Hi @Abhiram , as I mentioned already, it probably is possible to do this without Python, but it will be much more complex and longer to implement.

The Lag Column is definitely one of the tools that you can use. However, the limitation with the Lag Column is that you can only compare 2 specific rows at a time. If your case, you need to compare one row to ALL the rows under it, and then repeat the same procedure for each rows after. I can’t even count how many Lag Column nodes to do this, and of course, the more rows you have, the more nodes you have to use. And this is not even implementing a dynamic solution (as in for varying number of rows).

In addition of the challenge of reading multiple rows at a time, you need to apply different rules/conditions while doing this reading.
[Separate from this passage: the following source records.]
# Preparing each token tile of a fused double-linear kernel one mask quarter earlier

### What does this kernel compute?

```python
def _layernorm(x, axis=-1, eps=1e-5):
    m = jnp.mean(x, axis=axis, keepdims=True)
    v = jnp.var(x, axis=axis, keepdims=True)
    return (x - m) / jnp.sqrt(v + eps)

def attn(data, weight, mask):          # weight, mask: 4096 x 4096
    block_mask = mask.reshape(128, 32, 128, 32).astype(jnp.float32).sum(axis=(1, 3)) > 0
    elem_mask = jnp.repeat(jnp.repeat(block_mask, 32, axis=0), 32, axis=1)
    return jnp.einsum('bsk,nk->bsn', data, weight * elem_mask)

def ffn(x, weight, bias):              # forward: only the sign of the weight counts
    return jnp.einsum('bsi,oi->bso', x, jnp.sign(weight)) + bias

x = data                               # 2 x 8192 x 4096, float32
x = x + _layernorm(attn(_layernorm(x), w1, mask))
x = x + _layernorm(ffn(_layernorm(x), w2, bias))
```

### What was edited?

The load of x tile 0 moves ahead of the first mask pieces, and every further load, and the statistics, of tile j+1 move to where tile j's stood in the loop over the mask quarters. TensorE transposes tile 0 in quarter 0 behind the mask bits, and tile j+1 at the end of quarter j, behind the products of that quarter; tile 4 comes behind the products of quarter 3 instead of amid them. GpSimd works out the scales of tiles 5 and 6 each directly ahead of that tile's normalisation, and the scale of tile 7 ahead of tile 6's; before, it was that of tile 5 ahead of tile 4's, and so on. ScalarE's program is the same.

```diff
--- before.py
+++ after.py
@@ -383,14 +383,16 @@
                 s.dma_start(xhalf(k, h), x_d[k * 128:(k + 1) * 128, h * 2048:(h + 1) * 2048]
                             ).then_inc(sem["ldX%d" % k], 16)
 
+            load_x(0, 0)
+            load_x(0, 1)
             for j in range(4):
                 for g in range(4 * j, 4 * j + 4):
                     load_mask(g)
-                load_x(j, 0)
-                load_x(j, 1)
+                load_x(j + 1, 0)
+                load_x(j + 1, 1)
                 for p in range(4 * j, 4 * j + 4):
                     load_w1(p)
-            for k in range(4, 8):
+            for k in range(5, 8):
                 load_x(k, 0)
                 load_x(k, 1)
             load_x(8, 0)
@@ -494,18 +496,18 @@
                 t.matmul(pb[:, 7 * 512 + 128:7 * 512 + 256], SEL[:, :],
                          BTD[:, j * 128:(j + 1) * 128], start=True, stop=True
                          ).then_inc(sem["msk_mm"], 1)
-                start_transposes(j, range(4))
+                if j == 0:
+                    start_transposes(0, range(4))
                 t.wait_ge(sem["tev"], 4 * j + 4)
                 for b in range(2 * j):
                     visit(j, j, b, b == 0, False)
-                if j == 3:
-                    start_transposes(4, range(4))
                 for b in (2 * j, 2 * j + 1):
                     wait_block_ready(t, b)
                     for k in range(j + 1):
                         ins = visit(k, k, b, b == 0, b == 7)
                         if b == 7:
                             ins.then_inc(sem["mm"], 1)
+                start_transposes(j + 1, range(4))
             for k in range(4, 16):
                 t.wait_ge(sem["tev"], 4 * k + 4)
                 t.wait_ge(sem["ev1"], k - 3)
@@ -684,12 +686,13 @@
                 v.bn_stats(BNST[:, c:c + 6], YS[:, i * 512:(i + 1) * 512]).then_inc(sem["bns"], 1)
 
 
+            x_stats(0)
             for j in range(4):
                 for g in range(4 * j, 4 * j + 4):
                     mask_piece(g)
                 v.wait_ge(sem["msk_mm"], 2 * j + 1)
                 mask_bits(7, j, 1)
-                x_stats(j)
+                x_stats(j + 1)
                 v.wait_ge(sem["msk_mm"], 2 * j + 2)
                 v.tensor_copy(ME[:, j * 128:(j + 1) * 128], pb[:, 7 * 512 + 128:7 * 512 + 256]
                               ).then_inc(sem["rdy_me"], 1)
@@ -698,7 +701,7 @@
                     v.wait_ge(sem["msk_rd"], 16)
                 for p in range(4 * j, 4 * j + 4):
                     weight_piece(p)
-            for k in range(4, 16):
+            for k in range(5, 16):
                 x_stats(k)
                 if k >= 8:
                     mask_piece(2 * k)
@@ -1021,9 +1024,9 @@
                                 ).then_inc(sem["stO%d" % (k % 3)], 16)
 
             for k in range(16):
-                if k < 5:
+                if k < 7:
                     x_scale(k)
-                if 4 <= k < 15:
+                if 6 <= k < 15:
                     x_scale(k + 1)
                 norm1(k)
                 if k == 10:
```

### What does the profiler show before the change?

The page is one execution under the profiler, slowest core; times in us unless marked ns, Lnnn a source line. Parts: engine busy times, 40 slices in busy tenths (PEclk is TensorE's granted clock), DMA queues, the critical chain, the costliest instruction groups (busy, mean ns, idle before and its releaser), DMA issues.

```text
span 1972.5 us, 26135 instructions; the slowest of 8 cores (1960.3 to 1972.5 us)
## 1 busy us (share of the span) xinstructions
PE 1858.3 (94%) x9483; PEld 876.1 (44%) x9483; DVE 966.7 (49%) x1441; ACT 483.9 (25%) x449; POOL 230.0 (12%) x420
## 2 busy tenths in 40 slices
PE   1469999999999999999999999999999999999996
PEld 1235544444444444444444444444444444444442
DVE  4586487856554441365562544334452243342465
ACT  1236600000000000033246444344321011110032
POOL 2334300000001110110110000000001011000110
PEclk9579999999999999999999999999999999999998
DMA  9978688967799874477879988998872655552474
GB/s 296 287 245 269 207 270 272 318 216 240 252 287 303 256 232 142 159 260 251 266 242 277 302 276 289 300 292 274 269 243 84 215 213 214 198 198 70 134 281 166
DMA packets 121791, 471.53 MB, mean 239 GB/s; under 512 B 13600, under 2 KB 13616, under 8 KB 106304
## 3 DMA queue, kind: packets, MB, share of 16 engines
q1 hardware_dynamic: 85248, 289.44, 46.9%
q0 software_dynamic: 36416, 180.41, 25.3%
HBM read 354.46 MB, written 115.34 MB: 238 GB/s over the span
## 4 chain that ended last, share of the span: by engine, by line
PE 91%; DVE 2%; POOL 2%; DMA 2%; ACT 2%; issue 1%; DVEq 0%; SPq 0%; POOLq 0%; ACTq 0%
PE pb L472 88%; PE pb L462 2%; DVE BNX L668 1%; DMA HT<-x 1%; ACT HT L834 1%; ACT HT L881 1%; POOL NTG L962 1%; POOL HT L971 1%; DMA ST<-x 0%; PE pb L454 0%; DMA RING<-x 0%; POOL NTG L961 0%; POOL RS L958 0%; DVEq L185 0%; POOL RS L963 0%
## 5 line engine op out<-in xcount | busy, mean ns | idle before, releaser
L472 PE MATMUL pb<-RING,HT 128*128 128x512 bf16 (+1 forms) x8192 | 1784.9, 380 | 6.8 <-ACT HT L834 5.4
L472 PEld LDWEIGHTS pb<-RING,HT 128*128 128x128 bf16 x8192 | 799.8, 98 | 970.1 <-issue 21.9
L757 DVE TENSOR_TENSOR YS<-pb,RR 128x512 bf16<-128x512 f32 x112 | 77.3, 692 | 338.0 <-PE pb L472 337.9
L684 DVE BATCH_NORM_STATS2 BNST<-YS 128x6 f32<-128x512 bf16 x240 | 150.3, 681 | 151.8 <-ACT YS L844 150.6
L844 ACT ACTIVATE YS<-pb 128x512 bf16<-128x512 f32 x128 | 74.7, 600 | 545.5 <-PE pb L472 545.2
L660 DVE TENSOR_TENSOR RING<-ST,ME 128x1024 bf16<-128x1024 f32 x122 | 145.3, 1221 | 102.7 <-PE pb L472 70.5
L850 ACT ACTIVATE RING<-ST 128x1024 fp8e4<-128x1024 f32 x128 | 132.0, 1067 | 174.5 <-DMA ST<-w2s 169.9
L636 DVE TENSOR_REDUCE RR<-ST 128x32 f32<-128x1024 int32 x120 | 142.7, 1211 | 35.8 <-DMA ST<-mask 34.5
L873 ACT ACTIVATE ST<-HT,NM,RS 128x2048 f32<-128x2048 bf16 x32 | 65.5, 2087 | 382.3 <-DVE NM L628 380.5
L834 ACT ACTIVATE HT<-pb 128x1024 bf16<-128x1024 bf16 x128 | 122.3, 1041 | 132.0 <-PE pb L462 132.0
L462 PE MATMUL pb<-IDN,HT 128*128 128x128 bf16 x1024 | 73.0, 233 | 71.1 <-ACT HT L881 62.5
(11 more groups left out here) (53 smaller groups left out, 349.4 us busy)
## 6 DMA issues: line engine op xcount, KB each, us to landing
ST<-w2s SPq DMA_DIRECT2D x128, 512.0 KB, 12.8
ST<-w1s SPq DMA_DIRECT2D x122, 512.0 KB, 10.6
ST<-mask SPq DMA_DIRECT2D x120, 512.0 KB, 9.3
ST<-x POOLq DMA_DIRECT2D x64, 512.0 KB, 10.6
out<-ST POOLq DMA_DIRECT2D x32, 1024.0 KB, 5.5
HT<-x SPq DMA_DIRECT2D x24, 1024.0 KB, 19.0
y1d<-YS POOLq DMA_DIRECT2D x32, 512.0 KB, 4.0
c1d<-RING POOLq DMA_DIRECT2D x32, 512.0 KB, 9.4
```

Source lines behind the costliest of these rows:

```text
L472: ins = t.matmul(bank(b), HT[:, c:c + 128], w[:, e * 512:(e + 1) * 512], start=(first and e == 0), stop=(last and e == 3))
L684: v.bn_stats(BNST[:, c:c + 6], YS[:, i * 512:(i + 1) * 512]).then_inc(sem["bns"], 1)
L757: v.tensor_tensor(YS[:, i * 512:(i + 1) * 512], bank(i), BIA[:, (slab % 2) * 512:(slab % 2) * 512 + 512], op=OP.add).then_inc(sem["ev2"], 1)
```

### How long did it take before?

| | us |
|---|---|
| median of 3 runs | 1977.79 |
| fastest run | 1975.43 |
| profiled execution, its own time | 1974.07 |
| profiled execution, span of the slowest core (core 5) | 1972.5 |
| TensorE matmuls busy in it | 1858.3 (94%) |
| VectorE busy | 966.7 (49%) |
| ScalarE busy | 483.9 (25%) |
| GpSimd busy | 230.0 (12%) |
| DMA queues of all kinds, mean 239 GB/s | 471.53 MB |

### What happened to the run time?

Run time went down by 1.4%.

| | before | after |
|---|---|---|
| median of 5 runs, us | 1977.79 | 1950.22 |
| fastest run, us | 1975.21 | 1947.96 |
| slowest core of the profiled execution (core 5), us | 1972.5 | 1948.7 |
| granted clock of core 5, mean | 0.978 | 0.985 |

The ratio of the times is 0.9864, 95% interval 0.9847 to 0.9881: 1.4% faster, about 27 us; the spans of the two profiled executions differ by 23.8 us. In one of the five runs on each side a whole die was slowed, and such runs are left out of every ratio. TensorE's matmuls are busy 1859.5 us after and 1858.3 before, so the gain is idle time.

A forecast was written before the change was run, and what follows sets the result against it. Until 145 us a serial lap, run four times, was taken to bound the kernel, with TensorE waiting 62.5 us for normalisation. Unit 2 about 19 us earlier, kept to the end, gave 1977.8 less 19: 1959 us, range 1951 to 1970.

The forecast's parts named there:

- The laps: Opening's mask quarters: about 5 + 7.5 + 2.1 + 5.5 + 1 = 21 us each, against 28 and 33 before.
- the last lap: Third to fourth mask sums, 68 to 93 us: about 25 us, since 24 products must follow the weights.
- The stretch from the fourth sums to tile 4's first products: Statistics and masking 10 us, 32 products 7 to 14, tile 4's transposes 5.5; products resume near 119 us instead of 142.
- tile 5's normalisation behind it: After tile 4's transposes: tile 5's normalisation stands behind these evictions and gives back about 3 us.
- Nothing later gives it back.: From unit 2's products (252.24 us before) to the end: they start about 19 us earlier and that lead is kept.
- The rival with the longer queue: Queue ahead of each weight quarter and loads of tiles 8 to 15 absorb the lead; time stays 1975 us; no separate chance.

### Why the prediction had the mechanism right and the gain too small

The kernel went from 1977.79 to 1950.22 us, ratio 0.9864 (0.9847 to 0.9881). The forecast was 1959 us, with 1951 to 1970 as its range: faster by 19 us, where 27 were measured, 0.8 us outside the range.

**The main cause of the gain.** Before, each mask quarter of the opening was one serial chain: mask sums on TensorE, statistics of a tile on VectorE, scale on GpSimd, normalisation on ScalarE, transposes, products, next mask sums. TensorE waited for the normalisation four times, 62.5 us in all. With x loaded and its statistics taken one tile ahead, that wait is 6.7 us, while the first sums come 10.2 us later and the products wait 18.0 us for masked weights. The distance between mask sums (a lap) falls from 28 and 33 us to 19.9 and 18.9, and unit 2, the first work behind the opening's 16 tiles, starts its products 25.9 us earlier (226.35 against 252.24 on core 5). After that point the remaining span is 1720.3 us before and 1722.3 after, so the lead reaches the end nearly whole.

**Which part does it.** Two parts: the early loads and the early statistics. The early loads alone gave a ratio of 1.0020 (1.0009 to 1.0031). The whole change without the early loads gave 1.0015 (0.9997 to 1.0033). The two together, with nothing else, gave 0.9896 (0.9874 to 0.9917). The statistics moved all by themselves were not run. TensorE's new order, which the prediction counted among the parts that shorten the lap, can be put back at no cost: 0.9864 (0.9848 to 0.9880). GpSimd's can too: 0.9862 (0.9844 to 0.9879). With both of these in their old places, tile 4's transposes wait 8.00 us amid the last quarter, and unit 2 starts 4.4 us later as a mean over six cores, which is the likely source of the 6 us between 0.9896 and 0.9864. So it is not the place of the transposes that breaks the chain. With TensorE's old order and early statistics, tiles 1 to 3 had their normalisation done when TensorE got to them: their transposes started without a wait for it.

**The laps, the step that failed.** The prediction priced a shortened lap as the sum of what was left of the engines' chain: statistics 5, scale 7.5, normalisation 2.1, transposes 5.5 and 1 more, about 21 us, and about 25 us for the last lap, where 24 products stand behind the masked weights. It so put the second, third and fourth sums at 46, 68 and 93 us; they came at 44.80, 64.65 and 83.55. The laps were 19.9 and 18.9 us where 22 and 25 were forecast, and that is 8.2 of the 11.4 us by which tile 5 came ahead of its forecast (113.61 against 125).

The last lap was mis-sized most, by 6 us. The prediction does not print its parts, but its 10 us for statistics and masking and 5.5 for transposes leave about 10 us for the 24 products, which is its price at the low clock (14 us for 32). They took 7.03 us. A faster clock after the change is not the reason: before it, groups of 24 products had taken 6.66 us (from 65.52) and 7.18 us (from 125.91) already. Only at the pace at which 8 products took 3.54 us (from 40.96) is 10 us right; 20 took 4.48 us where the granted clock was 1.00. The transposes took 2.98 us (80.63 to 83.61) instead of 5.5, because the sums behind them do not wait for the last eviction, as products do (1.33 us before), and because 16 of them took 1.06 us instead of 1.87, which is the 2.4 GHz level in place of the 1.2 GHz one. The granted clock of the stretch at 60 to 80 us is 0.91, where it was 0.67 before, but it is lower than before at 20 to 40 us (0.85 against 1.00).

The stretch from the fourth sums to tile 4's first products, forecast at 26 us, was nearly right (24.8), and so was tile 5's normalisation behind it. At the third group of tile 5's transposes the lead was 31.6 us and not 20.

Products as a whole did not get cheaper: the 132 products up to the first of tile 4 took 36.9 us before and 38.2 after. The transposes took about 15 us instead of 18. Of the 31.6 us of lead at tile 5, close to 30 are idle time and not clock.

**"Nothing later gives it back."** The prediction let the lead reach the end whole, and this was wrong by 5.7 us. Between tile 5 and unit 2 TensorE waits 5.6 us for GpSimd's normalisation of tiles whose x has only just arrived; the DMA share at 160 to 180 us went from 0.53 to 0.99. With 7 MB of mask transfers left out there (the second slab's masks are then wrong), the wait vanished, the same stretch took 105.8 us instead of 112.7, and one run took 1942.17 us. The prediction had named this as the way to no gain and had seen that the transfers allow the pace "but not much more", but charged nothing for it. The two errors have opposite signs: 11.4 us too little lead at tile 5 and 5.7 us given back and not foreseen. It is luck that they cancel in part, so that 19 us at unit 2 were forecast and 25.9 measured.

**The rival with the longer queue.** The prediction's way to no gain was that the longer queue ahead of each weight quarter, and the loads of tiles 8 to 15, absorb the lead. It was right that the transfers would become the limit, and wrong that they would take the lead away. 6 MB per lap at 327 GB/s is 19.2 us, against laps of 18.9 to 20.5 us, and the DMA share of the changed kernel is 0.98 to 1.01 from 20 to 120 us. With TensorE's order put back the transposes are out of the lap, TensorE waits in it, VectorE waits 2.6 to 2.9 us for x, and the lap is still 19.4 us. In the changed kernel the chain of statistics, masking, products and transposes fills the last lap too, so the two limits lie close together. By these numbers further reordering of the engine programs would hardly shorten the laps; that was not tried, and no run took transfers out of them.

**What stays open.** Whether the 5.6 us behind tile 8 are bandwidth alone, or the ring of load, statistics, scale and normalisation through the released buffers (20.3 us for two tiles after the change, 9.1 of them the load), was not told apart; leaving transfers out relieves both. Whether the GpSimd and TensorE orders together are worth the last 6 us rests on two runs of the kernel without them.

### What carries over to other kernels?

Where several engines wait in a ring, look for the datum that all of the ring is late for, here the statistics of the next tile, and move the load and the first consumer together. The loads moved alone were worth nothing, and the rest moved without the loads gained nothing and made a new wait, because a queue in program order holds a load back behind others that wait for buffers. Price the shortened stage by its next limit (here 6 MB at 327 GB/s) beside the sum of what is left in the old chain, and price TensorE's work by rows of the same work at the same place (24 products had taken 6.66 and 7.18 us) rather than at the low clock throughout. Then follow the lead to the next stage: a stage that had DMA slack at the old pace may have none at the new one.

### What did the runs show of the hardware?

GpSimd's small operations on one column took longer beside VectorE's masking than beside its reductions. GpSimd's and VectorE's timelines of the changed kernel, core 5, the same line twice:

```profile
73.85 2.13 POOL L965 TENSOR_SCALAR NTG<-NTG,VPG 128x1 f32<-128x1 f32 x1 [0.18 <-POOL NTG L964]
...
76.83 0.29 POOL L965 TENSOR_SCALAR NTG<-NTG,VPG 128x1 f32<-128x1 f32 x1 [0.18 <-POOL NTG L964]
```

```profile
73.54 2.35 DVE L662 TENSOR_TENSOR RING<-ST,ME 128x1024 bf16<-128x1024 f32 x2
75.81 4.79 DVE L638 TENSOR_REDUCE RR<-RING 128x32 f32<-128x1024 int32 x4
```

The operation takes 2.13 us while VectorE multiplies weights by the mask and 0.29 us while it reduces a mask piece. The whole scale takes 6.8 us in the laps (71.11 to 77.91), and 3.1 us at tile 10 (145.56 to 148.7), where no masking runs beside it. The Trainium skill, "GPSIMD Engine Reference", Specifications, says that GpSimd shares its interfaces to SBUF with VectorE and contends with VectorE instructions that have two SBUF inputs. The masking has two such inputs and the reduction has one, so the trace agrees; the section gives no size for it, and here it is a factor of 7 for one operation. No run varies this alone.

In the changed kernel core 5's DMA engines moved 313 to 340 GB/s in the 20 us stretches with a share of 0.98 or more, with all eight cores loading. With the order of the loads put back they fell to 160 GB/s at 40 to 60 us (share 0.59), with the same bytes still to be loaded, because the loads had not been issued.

Python script it the only direct way to access various rows at a time and where you can apply the rules. Not even the Java Snippet allows you to do that (to read various rows at a time).

1 Like

Hi @bruno29a , Thanks for the solution which you provided through python script.

it is working on my original data, but small error was coming while executing the script on my original data where it almost contains 1300 rows:

Row Comparison_Python.knwf (27.6 KB)
error was getting on node 6(python script) on my original data

the error was on Case I i.e : “NoneType” object is not subscriptable **
** Traceback (most recent call last):

** file “”, line 15, in **
** TypeError: ‘NoneType’ object is not subscriptable**

Hi @bruno29a,

Can u help on this?

Hi @Abhiram , can you share the data that it’s complaining on? It’s not in the workflow.
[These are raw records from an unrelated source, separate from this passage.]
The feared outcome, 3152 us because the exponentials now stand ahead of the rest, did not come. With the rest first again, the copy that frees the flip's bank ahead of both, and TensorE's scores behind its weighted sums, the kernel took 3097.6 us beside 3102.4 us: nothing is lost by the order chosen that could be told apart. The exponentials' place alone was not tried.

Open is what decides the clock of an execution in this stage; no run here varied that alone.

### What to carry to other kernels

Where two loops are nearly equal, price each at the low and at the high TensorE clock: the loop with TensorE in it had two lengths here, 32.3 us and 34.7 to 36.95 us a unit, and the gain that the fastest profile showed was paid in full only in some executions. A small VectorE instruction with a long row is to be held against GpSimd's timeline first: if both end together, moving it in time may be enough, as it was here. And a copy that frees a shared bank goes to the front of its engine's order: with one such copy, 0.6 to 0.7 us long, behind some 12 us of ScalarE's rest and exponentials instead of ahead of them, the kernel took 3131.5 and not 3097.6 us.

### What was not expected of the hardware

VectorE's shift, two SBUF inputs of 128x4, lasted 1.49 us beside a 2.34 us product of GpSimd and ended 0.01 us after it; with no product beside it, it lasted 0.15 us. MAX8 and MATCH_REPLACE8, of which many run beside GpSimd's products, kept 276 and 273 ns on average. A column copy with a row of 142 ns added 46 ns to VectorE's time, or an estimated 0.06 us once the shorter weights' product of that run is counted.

I ran your node 6 with the sample data that came with the workflow, and it did not complain. I need the file that you used to see what’s the issue.

EDIT: As you can see, node 6 ran without any issue:

Is it the same sample file, and is it the same python script? There’s nothing on line 15 in the script. In fact, the lines before and after are also empty (14, 15, 16).

thanks for the reply,

yes for the sample data the workflow was running fine, but while checking on my orginal data facing issue on below line

if input_table_1[‘Cashlocation’][i] == input_table_1[‘Cashlocation’][j] and input_table_1[‘Currency’][i] == input_table_1[‘Currency’][j] and input_table_1[‘Amount’][i] == input_table_1[‘Amount’][j] and input_table_1[‘ETID’][i] != input_table_1[‘ETID’][j] and input_table_1[‘ETID’][i][0:2] in [“CS”, “CT”] and input_table_1[‘ETID’][j][0:2] in [“CS”, “CT”] and ((input_table_1[‘Transaction SubType’][i] == “BUY” and input_table_1[‘Transaction SubType’][j] == “SELL”) or (input_table_1[‘Transaction SubType’][i] == “SELL” and input_table_1[‘Transaction SubType’][j] == “BUY”)):

where in line 17 on node 6,

error was:

“NoneType object is not subscriptable”
“Traceback (most recent call last)”

i am thinking the code was working fine for sample data but it is not working for the original data (just case I)
May be we need to modify anything.

—>apologies i cannot able to send the original data here

Hi @Abhiram
Looks like one or more columns are missing. Maybe neither input_table_1 (in the original data ) nor output_table_1 (which is a copy of the former, when the loop starts) have the “Cleared?(Yes/No)” column?

Hi @duristef ,

i had cross checked with the data where none columns missing, if any columns missing, but while checking on sample data the workflow was working.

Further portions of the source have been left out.